Solar energy absorption is proportional to surface area, and radiative dissipation is also proportional to surface area.

By the way, Mercury is tidally locked, with a hot side facing the sun all the time. Even that hot side is not as hot as Venus.

There is no question, if you were to strip Venus' atmosphere away, it would cool down tremendously and probably be not much warmer than Earth, or even cooler depending on what albedo it ends up with.

This isn't even an open question or a mystery or an active area of study, by the way. This is very solidly known. I was hoping that by pointing out well-known but surprising facts like that Mercury is colder than Venus, and Earth absorbs more sunlight than Venus, it would encourage you to question your previous standpoint. But if you want to really challenge this point, then please at least do a little more to measure the strength of the limb you are standing on.

Atmospheric composition is not in general a function of mass, volume, and distance to a star, by the way. Due to feedback loops, planets can have multiple stable equilibria, and a history-dependent climate and atmosphere. That is why the concept of terraforming even makes sense. A planet with the size, mass, and location of Venus (or Earth...) can be made into a snowball or a fireball depending on albedo and greenhouse effects, and transitioned from one to the other.



I honestly appreciate the lecture.

How does volume come into play? Well because the higher the surface area to volume ratio of a spheroid body is, the more efficiently it interacts with its surroundings, in this case by radiation.
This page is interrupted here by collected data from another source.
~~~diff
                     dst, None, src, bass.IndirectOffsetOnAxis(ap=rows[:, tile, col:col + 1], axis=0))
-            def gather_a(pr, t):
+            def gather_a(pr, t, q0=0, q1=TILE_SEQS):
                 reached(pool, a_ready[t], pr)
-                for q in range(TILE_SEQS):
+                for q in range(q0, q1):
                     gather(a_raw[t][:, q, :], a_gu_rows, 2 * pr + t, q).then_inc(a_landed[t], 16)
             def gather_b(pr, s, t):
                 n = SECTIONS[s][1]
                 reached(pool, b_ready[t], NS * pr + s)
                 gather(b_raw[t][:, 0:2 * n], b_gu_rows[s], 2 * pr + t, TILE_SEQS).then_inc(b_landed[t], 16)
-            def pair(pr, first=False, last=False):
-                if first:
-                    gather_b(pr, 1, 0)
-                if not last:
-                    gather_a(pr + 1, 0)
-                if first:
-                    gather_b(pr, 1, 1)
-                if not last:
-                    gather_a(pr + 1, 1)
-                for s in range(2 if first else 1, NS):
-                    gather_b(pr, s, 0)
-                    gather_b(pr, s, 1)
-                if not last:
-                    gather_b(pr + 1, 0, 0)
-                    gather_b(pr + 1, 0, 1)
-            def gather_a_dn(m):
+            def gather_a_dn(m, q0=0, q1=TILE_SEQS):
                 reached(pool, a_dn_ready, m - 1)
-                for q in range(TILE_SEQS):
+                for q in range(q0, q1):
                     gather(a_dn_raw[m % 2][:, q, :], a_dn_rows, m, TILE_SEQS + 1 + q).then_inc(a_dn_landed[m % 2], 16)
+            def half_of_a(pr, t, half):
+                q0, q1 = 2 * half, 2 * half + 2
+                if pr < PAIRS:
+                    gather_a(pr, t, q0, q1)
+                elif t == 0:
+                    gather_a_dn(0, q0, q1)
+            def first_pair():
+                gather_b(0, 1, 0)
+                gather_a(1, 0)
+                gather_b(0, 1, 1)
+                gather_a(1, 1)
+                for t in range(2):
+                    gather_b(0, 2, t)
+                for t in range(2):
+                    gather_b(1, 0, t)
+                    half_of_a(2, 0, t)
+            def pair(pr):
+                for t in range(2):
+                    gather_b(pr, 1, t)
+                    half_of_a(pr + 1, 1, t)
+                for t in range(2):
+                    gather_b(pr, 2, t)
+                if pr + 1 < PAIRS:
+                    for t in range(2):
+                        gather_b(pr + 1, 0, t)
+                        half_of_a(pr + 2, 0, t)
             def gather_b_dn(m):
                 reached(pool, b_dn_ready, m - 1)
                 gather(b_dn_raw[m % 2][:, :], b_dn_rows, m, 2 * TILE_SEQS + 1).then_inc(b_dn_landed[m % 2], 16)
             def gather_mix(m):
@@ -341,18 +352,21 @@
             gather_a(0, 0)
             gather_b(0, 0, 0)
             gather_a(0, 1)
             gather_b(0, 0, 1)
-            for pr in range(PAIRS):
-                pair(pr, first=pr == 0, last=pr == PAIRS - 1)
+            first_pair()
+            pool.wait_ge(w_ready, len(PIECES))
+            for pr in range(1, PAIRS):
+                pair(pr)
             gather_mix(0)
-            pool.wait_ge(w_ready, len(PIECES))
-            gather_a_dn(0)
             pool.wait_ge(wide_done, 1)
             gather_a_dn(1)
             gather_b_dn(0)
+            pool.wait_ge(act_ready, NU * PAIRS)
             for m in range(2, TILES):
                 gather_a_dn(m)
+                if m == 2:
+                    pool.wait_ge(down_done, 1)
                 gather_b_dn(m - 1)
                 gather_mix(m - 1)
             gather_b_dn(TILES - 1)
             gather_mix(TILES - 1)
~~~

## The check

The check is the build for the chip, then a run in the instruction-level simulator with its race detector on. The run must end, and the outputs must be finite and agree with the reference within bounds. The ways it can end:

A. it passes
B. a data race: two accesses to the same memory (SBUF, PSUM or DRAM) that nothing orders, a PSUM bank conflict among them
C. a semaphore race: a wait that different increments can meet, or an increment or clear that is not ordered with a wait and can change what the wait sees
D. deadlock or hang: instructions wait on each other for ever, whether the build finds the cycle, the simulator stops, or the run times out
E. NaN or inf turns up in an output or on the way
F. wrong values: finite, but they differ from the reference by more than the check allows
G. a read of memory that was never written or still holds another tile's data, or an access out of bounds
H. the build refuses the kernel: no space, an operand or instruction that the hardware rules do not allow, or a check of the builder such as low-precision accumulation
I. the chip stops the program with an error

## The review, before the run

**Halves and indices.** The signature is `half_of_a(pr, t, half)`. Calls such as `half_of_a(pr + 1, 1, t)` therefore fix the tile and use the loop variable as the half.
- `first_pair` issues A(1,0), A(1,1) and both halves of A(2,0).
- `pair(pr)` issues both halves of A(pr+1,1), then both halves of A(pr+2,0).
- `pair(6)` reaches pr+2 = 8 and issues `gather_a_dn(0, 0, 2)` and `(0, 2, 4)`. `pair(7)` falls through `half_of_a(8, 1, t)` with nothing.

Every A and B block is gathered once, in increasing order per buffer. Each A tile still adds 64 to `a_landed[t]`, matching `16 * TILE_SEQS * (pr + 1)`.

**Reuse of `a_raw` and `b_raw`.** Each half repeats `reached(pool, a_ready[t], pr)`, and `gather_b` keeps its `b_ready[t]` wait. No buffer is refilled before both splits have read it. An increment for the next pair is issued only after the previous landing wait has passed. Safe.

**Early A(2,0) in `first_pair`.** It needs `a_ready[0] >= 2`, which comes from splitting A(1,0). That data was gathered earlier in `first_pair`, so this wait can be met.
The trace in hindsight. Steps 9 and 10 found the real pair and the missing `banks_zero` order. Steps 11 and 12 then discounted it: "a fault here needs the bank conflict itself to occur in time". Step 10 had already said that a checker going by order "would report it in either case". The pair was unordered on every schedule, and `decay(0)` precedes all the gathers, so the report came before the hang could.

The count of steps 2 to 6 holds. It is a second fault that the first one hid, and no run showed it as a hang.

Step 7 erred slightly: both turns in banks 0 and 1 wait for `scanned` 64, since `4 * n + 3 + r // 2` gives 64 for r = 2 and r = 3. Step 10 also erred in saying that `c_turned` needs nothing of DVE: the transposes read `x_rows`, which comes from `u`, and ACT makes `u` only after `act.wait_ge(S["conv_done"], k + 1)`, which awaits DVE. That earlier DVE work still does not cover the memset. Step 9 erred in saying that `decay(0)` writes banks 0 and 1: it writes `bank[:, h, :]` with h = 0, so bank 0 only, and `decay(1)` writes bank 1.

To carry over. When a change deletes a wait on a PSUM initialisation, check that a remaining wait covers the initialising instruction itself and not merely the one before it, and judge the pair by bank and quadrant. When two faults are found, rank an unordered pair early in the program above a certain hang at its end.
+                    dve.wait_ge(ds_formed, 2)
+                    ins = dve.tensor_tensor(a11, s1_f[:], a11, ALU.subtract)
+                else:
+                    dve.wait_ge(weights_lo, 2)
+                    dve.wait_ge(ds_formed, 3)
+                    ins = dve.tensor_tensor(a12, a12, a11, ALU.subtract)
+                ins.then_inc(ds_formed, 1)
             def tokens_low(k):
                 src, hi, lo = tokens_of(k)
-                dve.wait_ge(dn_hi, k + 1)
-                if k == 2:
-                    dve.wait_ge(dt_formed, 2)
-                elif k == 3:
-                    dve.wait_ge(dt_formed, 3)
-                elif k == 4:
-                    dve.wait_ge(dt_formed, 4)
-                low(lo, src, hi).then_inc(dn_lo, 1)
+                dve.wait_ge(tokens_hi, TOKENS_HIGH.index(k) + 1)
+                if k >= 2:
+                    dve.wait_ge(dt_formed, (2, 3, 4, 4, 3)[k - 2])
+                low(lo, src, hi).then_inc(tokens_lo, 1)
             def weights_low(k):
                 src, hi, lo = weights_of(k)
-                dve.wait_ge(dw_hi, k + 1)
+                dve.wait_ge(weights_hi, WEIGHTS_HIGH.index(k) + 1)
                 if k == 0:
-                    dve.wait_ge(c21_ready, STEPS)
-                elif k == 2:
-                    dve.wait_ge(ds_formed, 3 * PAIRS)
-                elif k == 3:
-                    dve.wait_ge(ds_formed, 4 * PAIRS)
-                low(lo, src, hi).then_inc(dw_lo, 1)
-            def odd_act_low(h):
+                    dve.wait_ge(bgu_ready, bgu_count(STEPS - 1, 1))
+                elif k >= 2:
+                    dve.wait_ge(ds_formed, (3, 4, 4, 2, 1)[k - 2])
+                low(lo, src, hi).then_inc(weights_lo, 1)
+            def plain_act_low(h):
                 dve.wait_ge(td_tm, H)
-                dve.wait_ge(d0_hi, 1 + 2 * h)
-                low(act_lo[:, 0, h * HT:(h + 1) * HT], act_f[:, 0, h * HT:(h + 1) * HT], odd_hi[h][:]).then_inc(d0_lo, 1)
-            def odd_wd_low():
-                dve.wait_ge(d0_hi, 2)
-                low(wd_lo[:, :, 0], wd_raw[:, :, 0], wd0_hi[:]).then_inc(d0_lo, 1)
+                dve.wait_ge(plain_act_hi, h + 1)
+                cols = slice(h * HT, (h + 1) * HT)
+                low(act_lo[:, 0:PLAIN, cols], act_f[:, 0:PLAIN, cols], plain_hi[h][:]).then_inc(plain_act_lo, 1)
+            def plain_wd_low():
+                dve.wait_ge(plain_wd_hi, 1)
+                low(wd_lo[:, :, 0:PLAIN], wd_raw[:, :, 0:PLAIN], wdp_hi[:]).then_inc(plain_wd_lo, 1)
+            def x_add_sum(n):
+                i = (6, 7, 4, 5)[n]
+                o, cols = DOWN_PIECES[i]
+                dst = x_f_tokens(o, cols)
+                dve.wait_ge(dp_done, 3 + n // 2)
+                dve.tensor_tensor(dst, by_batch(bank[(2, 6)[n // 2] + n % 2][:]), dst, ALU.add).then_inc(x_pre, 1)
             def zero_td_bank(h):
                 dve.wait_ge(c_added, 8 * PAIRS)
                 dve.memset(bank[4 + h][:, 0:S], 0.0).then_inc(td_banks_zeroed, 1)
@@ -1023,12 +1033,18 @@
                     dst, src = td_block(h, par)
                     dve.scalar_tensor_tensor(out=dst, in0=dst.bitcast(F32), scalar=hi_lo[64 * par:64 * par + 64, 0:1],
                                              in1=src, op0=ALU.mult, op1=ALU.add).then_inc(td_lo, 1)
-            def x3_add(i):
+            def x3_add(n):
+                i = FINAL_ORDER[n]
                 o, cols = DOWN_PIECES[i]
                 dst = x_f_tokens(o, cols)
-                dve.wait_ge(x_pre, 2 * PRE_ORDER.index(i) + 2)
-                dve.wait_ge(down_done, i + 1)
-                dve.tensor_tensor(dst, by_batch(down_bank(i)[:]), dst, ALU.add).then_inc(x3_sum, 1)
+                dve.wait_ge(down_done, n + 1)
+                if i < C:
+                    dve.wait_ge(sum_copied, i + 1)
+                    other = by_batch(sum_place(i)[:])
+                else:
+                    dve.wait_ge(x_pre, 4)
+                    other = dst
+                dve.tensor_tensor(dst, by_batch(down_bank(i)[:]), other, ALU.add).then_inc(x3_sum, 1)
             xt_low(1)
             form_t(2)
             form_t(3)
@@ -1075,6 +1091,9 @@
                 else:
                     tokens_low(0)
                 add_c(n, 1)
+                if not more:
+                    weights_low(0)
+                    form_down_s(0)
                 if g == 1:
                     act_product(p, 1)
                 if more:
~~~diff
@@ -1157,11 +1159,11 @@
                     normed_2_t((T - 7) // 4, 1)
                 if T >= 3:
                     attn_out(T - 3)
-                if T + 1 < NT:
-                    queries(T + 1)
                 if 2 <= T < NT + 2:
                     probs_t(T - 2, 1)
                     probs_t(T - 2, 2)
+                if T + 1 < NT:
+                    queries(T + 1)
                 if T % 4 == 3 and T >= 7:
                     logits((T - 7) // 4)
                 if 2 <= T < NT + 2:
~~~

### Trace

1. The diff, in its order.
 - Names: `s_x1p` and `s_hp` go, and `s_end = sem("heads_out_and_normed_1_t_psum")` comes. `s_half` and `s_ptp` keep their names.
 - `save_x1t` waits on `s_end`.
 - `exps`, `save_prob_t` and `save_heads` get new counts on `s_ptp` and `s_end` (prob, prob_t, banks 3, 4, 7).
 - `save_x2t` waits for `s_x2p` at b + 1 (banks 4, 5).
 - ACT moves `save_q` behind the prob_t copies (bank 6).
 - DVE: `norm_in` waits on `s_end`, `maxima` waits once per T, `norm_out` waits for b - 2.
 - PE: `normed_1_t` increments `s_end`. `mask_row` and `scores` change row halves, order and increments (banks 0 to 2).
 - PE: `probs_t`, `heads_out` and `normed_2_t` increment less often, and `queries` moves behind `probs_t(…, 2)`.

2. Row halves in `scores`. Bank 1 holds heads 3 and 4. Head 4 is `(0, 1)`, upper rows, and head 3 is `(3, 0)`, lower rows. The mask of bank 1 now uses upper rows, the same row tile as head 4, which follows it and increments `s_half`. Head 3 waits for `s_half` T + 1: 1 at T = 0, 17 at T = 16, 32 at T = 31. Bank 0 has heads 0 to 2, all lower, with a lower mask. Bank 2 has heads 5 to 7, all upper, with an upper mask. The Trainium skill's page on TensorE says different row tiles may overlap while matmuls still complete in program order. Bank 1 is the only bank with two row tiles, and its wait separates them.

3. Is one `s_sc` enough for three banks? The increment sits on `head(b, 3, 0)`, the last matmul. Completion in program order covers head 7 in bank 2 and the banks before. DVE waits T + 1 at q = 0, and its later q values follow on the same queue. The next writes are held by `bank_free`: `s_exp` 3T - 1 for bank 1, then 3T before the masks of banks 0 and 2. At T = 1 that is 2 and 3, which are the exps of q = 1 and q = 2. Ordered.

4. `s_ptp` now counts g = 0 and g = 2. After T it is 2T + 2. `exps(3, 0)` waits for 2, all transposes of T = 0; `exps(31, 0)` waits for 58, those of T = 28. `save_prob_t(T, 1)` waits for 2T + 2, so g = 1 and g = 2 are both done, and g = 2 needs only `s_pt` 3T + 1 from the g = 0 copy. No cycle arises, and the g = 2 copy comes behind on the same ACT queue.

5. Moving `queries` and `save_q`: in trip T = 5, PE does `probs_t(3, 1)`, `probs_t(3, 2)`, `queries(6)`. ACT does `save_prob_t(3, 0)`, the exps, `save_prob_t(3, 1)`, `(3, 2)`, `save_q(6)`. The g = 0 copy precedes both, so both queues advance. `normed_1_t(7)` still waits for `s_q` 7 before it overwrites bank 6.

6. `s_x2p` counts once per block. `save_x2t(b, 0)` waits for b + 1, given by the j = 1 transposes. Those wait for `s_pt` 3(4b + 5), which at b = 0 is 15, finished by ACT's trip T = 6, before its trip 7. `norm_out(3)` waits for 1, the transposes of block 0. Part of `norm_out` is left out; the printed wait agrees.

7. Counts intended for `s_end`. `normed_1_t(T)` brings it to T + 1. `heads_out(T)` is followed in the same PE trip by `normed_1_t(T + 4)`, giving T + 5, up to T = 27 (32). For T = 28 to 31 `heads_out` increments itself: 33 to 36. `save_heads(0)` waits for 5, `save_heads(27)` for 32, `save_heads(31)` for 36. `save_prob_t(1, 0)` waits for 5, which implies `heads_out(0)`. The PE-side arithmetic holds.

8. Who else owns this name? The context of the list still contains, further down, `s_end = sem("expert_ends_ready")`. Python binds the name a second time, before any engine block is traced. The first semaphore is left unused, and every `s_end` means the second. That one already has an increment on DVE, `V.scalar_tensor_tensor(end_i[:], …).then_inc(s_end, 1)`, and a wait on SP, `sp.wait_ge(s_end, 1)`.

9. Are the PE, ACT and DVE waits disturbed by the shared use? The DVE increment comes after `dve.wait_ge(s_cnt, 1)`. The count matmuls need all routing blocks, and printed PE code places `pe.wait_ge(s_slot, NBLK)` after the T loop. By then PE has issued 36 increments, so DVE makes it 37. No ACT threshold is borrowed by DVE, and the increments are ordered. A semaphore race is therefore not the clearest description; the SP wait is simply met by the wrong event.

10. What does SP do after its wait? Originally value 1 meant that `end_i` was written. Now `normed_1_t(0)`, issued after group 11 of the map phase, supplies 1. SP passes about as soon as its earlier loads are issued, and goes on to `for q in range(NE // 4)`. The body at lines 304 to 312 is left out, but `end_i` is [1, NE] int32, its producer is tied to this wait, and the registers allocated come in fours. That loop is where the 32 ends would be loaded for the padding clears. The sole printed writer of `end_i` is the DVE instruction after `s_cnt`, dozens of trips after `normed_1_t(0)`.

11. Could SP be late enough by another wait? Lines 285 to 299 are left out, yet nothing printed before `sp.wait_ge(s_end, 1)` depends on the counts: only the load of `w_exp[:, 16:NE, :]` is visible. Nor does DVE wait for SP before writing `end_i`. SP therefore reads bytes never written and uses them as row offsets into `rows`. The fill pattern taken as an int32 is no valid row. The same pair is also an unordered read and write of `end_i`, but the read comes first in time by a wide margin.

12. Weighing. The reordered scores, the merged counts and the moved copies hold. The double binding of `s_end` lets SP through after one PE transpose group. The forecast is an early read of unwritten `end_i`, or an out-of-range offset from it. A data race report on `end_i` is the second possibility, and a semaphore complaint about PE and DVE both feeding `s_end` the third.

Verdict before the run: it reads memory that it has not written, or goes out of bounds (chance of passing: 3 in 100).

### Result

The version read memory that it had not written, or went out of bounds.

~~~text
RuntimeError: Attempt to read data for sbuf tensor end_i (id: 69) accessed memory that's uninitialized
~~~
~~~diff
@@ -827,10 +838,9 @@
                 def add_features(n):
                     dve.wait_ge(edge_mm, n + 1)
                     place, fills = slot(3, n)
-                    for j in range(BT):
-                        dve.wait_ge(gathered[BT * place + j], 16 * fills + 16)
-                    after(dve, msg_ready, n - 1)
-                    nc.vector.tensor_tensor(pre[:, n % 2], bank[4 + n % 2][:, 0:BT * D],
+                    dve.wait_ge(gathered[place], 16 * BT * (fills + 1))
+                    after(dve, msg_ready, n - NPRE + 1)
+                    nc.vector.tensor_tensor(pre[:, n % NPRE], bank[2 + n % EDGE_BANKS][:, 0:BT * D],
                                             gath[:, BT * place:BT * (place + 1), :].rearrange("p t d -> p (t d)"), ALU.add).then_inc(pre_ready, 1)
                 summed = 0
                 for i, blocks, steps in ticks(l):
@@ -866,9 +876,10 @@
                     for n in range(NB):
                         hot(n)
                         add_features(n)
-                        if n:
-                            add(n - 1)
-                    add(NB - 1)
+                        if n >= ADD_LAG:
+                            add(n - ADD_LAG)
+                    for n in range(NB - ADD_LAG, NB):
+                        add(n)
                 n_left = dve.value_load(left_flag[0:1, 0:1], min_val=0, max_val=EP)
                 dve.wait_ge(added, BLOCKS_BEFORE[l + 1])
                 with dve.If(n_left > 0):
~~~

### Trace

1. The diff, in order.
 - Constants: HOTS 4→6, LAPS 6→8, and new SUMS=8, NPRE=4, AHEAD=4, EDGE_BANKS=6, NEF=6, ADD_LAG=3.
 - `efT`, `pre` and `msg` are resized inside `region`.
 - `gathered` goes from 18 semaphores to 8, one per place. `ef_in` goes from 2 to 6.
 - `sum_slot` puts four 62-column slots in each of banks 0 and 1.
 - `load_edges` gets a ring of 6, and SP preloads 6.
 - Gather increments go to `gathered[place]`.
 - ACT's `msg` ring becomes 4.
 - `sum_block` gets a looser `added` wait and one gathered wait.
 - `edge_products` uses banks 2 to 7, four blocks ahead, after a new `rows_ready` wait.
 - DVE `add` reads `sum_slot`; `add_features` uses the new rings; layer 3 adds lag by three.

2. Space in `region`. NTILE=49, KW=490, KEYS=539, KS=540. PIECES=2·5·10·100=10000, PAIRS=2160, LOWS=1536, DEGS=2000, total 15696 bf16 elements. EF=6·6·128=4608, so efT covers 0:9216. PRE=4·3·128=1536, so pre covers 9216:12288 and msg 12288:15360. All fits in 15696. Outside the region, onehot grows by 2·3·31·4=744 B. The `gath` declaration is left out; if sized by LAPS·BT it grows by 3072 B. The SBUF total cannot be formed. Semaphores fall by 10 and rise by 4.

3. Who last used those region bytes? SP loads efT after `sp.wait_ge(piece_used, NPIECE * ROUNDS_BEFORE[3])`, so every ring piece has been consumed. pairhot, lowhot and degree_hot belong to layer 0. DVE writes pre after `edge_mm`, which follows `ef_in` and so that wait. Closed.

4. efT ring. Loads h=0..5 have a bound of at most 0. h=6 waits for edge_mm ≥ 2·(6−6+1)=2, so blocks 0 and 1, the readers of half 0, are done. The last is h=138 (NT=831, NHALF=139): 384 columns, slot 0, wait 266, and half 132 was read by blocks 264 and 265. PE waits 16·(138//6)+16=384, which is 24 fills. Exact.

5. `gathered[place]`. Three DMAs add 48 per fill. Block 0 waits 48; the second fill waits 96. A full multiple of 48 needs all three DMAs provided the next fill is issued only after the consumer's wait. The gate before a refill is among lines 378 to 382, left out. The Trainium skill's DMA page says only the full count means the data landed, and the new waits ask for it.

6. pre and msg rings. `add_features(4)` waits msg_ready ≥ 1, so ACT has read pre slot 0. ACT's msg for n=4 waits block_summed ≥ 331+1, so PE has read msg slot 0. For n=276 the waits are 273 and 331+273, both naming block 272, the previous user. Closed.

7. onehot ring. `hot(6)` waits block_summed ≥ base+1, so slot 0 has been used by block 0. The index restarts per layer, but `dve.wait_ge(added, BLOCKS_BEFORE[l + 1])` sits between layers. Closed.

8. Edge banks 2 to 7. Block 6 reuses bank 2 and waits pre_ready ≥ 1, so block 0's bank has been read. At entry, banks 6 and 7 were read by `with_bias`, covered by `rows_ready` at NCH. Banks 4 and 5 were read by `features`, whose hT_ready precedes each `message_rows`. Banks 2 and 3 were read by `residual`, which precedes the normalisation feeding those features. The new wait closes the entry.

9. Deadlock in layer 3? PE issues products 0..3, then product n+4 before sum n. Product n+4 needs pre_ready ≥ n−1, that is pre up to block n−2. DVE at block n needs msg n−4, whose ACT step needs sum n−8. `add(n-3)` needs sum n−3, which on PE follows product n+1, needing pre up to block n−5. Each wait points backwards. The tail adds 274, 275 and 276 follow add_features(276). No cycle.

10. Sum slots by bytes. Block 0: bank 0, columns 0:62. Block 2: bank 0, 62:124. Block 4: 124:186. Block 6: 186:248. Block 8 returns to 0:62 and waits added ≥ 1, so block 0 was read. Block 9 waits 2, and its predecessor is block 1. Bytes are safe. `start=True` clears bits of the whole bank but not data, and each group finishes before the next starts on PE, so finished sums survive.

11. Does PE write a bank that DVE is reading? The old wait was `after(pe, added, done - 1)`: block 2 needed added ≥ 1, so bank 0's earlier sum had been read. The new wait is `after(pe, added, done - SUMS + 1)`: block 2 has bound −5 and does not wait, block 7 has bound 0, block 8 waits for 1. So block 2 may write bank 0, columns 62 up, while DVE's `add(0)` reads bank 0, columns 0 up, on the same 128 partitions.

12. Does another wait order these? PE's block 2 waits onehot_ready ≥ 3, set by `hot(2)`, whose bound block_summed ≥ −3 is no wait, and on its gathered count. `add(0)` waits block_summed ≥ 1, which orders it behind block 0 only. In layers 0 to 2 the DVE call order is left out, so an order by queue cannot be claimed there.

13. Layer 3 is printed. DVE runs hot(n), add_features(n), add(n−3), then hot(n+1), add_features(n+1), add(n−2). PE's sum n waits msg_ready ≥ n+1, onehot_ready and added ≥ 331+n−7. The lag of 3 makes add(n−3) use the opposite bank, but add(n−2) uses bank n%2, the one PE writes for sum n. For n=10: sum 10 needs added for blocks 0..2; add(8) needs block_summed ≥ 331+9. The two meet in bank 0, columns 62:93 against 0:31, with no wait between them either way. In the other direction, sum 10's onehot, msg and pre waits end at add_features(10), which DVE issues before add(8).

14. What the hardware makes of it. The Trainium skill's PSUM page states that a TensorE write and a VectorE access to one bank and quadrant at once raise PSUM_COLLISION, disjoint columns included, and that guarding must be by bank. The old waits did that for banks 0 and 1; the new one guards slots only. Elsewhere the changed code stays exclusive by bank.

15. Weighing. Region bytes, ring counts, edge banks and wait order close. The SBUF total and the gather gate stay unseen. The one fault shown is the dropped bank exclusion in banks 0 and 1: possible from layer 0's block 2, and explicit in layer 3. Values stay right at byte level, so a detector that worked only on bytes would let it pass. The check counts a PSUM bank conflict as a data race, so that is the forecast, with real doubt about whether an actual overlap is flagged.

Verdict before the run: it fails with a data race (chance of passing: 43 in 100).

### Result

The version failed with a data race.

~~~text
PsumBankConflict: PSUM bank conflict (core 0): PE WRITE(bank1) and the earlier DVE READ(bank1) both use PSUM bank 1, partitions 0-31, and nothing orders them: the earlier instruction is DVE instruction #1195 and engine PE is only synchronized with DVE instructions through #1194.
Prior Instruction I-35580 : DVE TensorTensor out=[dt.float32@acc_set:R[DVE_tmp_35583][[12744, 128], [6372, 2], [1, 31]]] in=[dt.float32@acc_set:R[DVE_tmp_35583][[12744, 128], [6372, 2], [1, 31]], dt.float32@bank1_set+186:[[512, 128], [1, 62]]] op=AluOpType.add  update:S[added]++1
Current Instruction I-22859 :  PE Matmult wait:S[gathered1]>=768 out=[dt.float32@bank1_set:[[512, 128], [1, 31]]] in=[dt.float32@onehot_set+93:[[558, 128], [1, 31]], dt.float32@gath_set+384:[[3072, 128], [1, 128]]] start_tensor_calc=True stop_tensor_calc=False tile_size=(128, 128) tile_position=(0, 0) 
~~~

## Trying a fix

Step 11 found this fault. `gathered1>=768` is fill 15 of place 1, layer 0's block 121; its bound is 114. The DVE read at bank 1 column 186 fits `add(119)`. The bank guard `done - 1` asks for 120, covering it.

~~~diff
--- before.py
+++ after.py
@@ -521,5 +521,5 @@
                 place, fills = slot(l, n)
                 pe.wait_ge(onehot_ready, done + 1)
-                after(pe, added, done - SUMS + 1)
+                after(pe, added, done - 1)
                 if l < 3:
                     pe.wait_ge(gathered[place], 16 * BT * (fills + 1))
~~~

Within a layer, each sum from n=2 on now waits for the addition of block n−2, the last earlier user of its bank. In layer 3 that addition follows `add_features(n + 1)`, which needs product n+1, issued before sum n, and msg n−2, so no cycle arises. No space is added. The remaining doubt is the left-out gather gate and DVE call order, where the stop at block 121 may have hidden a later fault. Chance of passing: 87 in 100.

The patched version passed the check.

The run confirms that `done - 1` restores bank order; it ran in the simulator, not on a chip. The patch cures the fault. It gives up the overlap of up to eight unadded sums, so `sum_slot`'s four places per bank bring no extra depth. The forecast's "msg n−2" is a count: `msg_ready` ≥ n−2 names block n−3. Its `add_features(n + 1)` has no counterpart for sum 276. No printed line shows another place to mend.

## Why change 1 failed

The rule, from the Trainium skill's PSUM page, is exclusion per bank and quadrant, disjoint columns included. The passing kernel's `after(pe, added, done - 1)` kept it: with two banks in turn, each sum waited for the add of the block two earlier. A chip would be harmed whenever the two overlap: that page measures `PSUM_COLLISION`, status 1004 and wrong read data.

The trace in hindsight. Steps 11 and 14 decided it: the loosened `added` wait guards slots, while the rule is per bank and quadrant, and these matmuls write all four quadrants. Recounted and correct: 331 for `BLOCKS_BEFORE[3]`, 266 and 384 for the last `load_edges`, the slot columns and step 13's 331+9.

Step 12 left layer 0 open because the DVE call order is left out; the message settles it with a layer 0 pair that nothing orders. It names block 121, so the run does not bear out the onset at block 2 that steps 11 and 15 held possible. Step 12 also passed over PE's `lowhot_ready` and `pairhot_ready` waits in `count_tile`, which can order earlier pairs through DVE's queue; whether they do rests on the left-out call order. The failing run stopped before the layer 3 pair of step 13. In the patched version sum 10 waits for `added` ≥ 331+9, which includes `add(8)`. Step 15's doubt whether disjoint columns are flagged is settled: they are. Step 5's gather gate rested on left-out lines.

That said, you haven't said a thing to support the position that Venus's atmosphere is the causal factor, and not a consequence of solar inputs. There's no reason to believe we can learn anything about the Earth's atmosphere from Venus than there is we can from Mercury.

Look this isn't that hard. Venus has the atmosphere it does because it used to absorb far more sunlight than it does now which caused the increased albedo.